Ein Gespräch, wie sie schon etliche geführt hatte. Henrike kam es jedes Mal vor, als sei die Mutter so sehr in ihre eigenen Schwierigkeiten verstrickt, dass sie für die Probleme ihres Sohnes kein Gespür mehr hatte. Von ihr als Lehrerin wurde – wie so oft – erwartet, dass sie die Erziehungsdefizite ausgleichen und den Nachwuchs in die richtigen Bahnen lenken sollte. Eines dieser Defizite war unzweifelhaft mangelnder Respekt, doch wenn man solches diesen Kindern nicht unmissverständlich von klein auf beibrachte, hatten es die Pädagogen schwer mit ihnen.
»Ihr wollt mir doch jetzt nicht mit diesem alten Käse kommen?«, trumpfte sie auf. »Das Lied bezieht sich auf eine völlig andere Zeit und völlig andere Lehrmethoden.« Sie hörte selbst, wie lehrerhaft sie klang. So konnte man Typen wie diese beiden Störer nicht beeindrucken, das wusste sie. Zurück provozieren war das Einzige, was ihr in diesem Moment einfiel: »Ihr zieht es also vor, dumm zu sterben. Nun, das ist euer Problem, nicht meins. Also haltet jetzt einfach mal die Klappe und stört die anderen nicht.«
Die beiden verzogen die Mundwinkel und rollten genervt mit den Augen. Immerhin blieben sie still.

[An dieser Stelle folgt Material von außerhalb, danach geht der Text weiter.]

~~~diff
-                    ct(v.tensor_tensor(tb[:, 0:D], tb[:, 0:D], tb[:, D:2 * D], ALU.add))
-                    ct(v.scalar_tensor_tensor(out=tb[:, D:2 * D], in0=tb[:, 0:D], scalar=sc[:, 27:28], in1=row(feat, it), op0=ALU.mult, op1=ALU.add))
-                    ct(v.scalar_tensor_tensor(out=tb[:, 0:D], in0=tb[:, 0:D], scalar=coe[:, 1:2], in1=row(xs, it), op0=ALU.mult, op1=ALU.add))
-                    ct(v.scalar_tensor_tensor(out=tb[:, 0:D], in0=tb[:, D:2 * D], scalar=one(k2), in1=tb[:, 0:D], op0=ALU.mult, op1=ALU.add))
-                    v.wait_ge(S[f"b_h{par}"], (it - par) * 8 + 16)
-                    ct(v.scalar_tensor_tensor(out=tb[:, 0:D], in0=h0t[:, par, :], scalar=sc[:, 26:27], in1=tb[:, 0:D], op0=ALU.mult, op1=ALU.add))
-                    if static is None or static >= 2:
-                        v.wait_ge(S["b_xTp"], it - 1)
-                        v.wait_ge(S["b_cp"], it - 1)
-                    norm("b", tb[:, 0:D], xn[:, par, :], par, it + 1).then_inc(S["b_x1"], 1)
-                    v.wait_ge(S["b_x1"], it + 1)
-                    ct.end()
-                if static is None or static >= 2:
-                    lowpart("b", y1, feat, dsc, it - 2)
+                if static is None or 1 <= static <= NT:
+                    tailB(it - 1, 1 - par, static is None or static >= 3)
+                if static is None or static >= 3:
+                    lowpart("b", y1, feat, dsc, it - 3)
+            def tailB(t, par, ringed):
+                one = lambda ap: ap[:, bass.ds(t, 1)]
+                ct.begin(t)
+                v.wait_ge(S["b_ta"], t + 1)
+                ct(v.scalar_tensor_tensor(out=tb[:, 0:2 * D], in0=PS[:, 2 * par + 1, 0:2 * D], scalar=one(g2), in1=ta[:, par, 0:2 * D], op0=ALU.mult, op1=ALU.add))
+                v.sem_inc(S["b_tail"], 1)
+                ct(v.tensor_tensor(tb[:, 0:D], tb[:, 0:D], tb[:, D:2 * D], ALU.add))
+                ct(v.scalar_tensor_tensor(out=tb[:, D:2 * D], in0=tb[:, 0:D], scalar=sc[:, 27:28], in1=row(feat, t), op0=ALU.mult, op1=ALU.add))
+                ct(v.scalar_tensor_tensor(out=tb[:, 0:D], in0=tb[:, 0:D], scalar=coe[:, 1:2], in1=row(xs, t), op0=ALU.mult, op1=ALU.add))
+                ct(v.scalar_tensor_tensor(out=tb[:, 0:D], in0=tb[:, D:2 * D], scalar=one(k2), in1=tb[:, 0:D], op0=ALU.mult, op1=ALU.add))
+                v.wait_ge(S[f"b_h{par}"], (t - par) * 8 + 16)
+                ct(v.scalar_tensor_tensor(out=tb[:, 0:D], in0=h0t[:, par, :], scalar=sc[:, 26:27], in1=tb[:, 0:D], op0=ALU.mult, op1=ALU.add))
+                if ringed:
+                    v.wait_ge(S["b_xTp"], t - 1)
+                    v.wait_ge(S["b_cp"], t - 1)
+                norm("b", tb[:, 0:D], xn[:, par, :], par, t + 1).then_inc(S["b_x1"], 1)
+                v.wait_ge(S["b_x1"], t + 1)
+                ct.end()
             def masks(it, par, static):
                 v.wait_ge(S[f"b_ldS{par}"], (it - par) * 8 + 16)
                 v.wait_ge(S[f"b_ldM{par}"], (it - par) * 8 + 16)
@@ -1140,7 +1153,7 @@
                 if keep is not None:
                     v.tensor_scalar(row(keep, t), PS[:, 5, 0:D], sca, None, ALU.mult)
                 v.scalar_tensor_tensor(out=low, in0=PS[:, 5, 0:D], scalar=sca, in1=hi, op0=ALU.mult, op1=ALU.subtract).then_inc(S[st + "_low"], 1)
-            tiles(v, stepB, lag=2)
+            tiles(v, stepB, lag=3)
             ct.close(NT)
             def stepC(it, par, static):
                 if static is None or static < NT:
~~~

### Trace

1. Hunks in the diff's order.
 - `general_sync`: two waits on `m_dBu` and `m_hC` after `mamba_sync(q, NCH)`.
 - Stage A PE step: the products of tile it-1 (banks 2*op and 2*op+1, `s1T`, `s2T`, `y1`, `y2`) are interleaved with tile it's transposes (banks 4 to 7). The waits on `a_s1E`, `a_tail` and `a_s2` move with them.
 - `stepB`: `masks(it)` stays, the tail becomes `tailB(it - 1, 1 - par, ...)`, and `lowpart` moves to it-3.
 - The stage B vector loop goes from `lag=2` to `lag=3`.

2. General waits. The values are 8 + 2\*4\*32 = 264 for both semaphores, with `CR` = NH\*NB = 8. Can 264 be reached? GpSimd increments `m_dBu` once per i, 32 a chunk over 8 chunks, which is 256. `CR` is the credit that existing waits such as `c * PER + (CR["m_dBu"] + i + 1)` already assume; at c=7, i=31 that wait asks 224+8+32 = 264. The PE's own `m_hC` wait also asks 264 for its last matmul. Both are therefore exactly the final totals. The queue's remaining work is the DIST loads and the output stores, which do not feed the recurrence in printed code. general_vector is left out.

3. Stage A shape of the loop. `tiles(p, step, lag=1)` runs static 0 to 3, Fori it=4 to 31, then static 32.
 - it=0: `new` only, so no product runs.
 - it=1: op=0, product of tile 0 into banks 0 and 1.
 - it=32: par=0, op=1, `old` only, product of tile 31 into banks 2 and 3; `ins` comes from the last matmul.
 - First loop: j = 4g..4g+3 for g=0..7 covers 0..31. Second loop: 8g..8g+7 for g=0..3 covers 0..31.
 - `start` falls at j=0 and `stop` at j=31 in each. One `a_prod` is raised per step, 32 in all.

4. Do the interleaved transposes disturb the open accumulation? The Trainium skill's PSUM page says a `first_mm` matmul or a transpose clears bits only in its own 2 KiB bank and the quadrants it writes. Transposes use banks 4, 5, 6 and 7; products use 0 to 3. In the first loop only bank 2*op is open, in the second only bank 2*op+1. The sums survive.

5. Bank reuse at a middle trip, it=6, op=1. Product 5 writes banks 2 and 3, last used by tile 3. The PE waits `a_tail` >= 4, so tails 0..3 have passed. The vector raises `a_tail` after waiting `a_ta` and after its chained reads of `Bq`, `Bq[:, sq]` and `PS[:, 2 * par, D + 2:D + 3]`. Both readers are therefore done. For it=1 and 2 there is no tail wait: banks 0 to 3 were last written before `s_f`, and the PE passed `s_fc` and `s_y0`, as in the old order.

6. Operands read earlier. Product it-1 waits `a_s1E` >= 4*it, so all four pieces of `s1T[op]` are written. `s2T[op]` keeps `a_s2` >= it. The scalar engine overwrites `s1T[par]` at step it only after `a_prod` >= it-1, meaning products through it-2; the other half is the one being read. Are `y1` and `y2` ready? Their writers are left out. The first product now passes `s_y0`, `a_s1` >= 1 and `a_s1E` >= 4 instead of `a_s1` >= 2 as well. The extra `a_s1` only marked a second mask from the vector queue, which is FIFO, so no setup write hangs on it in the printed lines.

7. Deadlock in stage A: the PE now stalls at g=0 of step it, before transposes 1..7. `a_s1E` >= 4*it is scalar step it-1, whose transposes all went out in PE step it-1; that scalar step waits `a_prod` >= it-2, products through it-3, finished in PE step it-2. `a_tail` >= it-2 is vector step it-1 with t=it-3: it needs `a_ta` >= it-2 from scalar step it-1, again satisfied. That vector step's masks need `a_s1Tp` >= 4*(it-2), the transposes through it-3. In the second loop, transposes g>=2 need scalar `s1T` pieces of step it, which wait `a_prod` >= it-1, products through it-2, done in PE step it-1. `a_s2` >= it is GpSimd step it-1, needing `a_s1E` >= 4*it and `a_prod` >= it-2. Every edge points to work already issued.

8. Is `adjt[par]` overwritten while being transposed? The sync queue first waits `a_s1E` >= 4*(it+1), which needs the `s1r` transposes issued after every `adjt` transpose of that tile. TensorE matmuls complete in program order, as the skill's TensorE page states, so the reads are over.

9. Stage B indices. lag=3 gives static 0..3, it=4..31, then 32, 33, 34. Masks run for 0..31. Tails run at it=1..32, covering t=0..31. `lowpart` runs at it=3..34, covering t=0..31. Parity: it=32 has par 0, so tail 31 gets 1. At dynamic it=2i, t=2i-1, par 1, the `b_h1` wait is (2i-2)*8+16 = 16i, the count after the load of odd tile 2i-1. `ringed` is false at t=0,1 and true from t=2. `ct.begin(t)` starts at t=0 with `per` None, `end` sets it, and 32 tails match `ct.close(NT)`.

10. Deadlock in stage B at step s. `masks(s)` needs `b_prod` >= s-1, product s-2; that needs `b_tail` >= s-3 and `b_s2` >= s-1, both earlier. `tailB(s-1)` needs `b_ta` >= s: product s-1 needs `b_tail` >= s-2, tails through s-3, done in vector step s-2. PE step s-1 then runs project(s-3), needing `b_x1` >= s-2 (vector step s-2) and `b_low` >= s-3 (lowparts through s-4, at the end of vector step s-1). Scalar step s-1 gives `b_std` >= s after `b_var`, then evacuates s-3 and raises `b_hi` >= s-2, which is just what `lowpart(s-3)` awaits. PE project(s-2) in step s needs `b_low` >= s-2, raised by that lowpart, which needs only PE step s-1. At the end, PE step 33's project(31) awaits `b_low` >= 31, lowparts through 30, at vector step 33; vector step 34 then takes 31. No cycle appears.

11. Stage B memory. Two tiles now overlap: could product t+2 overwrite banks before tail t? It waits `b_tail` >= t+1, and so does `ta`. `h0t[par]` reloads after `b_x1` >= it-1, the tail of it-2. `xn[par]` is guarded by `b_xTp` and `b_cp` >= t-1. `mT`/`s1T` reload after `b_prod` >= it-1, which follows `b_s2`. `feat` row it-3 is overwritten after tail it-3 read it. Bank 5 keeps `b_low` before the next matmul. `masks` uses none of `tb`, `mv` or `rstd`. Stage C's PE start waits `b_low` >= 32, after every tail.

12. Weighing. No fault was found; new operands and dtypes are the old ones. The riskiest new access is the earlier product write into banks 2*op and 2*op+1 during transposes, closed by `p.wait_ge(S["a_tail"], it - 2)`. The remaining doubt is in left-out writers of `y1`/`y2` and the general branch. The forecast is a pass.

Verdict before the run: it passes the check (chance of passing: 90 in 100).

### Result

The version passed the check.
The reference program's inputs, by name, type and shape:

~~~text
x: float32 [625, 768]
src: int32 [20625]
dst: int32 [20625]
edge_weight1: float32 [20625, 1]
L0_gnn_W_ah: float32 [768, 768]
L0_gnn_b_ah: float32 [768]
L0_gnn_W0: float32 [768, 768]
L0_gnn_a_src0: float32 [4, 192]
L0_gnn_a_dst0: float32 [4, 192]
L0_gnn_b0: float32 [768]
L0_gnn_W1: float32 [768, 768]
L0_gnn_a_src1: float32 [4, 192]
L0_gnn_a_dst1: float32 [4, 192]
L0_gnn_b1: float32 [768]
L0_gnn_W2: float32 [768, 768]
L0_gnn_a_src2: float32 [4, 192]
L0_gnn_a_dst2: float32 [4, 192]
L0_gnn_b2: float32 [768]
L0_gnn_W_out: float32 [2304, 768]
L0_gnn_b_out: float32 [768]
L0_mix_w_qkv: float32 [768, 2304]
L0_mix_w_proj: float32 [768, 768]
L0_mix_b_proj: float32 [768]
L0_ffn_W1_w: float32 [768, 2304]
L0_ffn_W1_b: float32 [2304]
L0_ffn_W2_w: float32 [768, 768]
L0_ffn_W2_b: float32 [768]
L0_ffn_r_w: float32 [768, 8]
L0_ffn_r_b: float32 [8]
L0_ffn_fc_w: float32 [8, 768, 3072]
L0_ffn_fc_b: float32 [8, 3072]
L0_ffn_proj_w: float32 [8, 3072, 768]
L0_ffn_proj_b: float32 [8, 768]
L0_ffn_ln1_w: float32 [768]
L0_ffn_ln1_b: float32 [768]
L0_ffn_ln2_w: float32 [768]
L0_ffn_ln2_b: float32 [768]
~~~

Sie hatte sich schon manches Mal gefragt, was aus Schülern wie diesen beiden Sitzenbleibern später mal werden würde. Und was sie dagegen tun könnte, damit sie selbst erkannten, wie sehr sie sich mit ihrem Gehabe schadeten. Ihren Einfluss schätzte sie jedoch denkbar gering ein. Learning by doing, diese Methode war noch immer erfolgversprechender als Vorhaltungen zu machen. Ob sie einfach ihre Erfahrungen machen mussten und sehen, wo sie blieben? Erfahrungen kann einem niemand anders abnehmen, klar. Aber man brauchte Menschen, Verbündete, die man respektierte und die einem die richtige Richtung aufzeigten. Lehrer konnten durchaus solche Verbündete sein. Wenn man es denn zuließ. Sie hatte jedoch viel damit zu tun, diese Dinge immer wieder abzufedern.
»Büchner, der sehr jung starb, hätte dieses Stück wahrscheinlich nicht ohne fundiertes Medizinstudium schreiben können. Es geht darin auch um die Frage der Zurechnungsfähigkeit. Der wahre Woyzeck ist aufgrund medizinischer Gutachten für zurechnungsfähig erklärt worden. In seinem Stück jedoch lässt Büchner diese Frage offen«, fuhr sie mit dem Unterrichtsstoff fort.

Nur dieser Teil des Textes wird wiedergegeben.